The bill from the Senate, "supplementary to the acts concerning the coasting trade," which had been referred to the Committee of Ways and Means, was reported by Mr. SMITH, of Maryland, without amendment. [This bill proposes to divide the seacoast and rivers therein into four districts, as heretofore stated in detail.]

Mr. SILSBEE moved an amendment to the bill, which proposed, in effect, to divide the seacoast of the United States into two districts, instead of four, as contemplated by the bill; the first district to extend from the eastern limits of the United States to the southern limits of the State of Georgia; the second district from the river Perdido to the western limits of the United States.

This motion gave rise to a discussion of the merits of the bill, as well as of the particular proposition; in which Messrs. SILSBEE, SMITH, of Maryland, ORR, LIVERMORE, and WHITMAN, took part; and the debate had proceeded for some time, when

Mr. TRIMBLE, to give further time for considering a proposition so important in its character, moved to lay the bill on the table; which motion prevailed, and the bill was laid on the table.
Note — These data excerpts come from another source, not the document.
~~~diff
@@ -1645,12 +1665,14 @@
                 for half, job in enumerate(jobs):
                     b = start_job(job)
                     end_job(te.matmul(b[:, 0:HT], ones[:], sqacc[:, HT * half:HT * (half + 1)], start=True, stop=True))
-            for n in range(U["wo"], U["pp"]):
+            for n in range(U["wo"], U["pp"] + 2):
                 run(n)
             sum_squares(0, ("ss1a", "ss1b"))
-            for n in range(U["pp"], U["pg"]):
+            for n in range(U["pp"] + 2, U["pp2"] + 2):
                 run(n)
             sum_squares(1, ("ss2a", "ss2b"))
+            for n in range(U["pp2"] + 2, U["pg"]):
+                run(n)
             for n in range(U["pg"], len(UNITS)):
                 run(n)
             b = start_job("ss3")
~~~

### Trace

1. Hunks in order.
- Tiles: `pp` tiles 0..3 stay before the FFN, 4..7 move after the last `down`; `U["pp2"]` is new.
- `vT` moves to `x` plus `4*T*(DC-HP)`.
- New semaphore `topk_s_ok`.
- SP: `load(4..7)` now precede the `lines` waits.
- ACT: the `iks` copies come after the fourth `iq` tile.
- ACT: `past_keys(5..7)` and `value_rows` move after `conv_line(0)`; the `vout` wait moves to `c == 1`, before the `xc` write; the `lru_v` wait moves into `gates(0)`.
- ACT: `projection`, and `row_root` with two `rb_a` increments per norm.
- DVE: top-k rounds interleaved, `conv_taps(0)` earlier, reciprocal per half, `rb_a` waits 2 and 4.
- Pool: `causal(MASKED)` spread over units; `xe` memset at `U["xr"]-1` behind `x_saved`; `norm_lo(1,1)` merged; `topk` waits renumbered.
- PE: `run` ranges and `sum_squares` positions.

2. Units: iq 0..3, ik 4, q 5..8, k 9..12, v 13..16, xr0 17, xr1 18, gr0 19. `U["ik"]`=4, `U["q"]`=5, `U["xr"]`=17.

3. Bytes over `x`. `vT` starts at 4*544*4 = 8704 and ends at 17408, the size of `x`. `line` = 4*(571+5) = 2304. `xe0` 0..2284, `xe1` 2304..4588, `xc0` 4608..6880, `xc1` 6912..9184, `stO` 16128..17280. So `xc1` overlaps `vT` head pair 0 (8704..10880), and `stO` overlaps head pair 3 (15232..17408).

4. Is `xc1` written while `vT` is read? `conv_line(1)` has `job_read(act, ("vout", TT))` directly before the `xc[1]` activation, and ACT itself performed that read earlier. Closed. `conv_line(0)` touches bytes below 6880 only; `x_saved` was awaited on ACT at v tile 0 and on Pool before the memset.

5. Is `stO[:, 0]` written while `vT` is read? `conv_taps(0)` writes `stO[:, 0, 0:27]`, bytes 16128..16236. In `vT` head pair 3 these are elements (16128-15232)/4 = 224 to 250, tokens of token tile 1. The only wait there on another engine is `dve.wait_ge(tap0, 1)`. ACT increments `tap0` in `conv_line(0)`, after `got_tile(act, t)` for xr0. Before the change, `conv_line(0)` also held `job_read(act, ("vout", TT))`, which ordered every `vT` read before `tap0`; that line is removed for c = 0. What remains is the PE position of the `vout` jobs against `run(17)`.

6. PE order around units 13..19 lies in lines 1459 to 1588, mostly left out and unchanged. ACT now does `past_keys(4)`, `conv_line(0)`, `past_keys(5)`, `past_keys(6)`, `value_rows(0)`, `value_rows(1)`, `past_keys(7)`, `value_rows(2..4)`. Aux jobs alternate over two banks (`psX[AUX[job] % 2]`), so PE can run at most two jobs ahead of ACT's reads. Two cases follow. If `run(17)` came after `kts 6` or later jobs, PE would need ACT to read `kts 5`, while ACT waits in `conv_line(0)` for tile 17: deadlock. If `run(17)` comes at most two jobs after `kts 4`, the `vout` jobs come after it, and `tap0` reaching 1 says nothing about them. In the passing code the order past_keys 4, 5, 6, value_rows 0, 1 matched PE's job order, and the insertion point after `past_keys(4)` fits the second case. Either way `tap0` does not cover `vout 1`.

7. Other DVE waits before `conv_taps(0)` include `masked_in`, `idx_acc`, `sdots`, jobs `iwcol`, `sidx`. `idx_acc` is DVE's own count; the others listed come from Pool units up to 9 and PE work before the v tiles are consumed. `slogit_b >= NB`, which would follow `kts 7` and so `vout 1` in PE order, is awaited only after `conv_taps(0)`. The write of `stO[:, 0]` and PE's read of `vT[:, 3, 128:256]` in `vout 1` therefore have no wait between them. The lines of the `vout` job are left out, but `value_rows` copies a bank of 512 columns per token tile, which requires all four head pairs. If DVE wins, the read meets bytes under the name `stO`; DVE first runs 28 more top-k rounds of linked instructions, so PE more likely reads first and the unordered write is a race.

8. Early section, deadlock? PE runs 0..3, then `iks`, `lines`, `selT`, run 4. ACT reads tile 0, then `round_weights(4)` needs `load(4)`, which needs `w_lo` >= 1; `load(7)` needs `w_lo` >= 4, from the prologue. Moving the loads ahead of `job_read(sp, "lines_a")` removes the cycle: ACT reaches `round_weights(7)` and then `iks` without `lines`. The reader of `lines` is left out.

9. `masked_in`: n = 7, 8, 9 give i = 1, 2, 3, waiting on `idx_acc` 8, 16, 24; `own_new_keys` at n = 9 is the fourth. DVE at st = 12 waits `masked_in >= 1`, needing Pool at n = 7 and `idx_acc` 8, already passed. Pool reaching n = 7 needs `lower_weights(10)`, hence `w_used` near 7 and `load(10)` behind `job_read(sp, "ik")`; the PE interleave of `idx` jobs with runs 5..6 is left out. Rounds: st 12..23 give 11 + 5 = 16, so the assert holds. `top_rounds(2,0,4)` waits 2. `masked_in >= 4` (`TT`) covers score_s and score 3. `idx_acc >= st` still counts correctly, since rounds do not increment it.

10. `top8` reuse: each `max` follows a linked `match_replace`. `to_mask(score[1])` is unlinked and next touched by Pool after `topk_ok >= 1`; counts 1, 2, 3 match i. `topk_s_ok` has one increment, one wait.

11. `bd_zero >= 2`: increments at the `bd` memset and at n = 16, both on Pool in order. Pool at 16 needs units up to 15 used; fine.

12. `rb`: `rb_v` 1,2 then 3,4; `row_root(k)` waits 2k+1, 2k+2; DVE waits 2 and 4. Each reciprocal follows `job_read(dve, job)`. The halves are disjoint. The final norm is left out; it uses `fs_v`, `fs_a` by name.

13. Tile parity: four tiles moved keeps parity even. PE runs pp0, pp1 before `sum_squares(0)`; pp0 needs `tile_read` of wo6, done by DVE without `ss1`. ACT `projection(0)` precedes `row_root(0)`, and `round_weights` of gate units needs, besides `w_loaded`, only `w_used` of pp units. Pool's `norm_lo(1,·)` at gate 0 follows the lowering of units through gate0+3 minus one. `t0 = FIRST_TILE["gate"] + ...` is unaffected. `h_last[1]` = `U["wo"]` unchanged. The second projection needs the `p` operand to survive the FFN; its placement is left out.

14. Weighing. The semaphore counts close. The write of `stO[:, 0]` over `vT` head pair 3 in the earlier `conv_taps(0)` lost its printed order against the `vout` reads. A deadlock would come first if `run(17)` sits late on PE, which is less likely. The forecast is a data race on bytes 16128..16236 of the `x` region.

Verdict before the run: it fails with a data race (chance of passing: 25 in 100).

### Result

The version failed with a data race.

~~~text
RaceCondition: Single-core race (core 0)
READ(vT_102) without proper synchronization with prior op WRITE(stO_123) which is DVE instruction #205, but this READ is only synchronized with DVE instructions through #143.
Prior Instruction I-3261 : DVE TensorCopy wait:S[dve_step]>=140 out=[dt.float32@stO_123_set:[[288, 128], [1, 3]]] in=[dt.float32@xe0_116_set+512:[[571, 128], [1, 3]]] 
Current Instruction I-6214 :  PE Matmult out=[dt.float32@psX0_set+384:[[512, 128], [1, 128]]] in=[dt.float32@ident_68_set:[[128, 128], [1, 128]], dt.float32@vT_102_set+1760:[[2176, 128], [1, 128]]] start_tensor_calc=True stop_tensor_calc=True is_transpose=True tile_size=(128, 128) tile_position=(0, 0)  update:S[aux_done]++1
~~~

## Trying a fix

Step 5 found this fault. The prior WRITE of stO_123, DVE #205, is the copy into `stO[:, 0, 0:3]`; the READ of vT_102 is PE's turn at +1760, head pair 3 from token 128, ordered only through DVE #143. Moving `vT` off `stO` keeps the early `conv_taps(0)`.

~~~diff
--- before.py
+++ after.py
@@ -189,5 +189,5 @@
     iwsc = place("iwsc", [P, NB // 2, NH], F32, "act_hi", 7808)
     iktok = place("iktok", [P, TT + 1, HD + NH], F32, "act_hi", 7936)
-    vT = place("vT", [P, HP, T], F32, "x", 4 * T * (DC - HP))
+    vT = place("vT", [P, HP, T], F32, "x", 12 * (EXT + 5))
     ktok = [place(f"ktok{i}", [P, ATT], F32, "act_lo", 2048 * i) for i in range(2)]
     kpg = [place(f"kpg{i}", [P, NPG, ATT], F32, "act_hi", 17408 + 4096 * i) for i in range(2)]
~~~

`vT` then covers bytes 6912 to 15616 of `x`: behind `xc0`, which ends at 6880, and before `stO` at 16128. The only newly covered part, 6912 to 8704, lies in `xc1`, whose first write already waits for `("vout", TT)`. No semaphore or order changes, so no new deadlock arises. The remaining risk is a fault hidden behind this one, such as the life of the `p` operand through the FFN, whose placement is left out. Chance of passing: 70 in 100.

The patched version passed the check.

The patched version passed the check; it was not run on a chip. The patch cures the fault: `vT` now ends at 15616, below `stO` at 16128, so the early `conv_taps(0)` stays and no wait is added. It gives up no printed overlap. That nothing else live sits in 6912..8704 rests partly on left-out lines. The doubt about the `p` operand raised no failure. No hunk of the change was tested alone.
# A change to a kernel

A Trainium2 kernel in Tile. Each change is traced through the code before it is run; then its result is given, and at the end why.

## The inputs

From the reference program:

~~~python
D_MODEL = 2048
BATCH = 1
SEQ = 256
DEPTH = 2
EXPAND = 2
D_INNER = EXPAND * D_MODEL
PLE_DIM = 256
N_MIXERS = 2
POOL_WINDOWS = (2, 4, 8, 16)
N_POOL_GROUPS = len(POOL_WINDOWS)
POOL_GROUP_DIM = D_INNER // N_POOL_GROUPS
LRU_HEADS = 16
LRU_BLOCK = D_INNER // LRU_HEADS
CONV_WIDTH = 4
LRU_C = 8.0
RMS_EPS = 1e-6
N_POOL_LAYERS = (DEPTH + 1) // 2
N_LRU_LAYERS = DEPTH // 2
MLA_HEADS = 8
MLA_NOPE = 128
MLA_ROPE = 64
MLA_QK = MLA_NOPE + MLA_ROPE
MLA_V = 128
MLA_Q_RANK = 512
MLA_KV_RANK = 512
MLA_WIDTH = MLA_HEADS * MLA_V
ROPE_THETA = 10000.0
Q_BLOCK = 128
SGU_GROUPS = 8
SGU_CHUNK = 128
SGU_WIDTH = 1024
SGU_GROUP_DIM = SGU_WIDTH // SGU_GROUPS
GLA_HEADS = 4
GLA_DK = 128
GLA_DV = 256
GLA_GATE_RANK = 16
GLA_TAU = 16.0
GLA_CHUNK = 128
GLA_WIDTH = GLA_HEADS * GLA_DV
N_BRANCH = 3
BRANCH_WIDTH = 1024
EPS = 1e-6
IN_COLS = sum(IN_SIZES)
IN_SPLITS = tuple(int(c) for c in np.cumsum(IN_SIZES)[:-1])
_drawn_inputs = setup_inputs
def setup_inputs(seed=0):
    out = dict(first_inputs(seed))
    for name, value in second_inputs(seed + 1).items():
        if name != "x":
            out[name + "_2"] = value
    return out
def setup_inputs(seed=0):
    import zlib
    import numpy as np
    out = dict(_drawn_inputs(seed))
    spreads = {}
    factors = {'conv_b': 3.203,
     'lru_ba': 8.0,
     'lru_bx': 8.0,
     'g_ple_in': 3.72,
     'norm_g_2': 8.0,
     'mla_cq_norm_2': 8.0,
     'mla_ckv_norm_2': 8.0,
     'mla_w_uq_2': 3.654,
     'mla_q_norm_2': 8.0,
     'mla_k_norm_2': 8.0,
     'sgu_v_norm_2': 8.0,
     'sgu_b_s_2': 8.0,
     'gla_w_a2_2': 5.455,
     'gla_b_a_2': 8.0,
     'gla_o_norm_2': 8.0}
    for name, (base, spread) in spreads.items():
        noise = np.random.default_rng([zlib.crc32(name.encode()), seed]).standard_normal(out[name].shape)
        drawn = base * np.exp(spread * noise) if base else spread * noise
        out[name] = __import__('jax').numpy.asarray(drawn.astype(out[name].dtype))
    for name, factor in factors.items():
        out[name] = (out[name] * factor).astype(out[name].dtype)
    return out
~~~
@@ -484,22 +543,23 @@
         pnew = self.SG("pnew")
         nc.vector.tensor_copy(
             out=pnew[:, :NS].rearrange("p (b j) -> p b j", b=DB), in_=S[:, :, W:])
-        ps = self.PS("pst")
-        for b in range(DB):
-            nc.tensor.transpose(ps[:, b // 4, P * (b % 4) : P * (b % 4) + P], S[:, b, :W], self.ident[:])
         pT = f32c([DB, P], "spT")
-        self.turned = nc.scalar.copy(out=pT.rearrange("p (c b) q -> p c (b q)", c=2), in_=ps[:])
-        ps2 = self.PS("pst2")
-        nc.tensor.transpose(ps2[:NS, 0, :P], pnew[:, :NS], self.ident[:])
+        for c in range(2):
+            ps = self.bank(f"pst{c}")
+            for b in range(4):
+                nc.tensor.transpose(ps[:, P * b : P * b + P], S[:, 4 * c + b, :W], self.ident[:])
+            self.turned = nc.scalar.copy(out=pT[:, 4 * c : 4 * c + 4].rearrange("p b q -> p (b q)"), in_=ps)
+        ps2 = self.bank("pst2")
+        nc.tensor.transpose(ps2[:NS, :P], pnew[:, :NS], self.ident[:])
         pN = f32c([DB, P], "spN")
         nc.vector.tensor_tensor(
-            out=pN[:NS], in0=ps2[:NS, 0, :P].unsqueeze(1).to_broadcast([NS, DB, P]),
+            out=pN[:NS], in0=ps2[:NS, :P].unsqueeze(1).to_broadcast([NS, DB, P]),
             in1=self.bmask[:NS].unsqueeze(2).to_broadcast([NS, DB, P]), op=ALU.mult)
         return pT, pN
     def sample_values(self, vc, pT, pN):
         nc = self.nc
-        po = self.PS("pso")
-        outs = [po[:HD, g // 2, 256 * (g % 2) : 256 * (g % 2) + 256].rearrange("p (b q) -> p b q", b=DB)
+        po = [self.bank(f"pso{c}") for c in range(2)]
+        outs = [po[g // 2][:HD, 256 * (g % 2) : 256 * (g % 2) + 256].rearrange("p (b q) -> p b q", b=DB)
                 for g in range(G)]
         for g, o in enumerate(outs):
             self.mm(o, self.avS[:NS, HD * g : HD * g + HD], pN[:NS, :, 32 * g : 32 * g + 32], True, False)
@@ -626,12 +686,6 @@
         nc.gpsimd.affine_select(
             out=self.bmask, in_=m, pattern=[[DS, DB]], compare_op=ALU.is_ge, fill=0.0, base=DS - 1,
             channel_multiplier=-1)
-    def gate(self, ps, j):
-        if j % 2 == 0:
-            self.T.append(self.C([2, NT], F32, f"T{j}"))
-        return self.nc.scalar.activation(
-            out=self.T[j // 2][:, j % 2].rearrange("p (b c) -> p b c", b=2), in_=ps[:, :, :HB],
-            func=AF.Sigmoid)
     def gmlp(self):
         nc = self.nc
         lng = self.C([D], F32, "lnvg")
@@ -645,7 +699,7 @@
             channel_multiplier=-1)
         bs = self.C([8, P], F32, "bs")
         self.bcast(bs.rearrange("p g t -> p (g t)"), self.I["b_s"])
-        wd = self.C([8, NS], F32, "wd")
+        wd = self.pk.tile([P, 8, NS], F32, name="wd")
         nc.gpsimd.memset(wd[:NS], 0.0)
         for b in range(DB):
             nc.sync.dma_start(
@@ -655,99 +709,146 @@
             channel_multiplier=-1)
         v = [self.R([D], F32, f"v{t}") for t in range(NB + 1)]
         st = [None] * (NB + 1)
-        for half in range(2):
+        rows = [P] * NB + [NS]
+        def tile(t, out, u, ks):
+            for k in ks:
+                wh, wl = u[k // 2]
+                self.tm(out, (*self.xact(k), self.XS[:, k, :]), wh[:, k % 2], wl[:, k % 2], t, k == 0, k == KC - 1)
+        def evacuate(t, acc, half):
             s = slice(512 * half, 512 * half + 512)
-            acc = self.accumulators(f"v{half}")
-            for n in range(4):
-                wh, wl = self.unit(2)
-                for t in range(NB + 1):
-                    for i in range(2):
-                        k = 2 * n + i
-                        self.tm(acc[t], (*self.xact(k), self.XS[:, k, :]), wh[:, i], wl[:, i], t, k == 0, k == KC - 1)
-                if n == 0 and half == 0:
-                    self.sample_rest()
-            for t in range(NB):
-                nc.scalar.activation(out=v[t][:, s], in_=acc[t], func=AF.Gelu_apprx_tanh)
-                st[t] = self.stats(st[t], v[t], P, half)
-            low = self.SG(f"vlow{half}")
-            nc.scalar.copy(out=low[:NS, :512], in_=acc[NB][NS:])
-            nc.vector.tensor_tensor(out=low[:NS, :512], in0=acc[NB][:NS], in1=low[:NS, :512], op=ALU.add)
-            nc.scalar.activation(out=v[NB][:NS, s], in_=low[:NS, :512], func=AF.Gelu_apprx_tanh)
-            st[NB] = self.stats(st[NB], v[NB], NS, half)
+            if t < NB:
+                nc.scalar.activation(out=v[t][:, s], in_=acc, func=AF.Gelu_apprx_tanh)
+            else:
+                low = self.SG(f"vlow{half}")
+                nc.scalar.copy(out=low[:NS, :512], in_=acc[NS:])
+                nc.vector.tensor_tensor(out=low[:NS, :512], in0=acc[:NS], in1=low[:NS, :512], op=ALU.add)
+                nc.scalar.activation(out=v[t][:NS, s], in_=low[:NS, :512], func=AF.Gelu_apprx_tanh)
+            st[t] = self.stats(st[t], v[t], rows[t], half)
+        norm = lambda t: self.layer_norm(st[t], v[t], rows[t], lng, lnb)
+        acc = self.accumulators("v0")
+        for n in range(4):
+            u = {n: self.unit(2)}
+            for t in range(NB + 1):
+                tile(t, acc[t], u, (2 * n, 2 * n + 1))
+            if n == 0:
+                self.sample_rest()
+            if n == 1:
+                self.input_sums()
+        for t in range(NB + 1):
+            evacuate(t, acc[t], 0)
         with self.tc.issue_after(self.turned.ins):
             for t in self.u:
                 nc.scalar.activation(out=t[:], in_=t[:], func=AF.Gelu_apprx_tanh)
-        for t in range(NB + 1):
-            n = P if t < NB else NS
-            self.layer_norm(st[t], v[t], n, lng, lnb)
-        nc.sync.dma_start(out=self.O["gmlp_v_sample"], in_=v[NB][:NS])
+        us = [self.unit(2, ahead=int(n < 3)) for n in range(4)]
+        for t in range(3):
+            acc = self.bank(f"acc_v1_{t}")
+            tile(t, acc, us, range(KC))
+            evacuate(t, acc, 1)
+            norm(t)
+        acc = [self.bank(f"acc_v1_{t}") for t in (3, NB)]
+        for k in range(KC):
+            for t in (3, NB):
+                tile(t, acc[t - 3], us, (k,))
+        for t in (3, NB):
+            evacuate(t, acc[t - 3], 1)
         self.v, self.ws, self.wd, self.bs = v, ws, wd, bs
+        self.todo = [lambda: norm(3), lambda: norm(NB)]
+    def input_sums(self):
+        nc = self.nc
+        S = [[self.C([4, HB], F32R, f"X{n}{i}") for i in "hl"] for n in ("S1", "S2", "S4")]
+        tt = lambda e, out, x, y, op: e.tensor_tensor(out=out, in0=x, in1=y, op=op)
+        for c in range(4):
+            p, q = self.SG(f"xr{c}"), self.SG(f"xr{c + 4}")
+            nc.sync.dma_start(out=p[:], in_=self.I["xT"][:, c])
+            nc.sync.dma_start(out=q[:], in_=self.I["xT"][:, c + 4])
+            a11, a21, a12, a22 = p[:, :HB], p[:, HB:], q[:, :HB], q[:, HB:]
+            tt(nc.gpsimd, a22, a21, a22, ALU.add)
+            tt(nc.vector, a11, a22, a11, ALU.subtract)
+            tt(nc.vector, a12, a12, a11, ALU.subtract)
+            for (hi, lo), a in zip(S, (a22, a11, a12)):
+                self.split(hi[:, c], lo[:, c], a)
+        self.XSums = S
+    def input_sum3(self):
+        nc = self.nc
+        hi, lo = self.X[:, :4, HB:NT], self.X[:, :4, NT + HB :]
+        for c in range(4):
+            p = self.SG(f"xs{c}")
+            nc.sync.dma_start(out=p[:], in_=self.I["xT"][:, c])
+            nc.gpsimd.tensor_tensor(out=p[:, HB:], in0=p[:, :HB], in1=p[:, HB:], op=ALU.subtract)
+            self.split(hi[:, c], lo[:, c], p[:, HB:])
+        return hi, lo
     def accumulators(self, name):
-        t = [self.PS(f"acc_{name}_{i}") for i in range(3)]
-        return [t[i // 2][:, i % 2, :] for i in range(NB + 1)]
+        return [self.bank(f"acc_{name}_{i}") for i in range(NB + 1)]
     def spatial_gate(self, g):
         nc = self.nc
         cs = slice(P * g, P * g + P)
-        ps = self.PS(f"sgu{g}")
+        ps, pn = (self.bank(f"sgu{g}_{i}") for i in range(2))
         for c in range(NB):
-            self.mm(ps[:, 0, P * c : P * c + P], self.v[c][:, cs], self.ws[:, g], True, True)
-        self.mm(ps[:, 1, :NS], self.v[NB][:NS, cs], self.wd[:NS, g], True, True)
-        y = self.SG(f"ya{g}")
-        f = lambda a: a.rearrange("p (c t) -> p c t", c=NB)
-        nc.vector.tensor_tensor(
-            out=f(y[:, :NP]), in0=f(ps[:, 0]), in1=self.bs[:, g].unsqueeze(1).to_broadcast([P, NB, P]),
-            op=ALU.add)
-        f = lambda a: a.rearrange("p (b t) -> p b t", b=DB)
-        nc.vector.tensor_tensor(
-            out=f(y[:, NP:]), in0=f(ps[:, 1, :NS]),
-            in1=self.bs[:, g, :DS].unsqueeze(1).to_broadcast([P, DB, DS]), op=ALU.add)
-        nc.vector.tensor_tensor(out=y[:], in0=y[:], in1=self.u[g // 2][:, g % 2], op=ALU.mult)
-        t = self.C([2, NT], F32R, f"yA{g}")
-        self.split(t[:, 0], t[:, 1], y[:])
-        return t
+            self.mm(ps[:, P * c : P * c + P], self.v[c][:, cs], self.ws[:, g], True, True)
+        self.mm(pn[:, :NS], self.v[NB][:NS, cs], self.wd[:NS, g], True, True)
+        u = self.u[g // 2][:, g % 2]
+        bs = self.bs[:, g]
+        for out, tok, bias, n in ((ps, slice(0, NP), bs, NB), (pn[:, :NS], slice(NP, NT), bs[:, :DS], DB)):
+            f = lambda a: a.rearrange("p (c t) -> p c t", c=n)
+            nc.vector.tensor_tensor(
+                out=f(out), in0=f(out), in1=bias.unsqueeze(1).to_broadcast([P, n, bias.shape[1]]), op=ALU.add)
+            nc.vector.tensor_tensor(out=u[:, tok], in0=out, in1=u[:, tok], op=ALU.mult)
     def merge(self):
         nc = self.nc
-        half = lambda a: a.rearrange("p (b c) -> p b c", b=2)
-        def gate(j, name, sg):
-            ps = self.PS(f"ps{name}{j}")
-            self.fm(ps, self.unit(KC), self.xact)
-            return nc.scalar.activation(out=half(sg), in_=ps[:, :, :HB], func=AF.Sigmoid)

Mr. SPENCER, from the committee appointed on the tenth day of April last, to inquire into the official conduct of William P. Van Ness, judge of the southern district of New York, of Matthias B. Tallmadge, judge of the northern district of New York, and of William Stephens, judge of the district of Georgia, made a report on the case of Judge Van Ness; which was read, and ordered to lie on the table.

Mr. S., from the same committee, also made a report, in part, on the case of Judge Tallmadge; which was read, and ordered to lie on the table. The reports are as follows:

15th CoN. 2d SESS.-39

H. of R.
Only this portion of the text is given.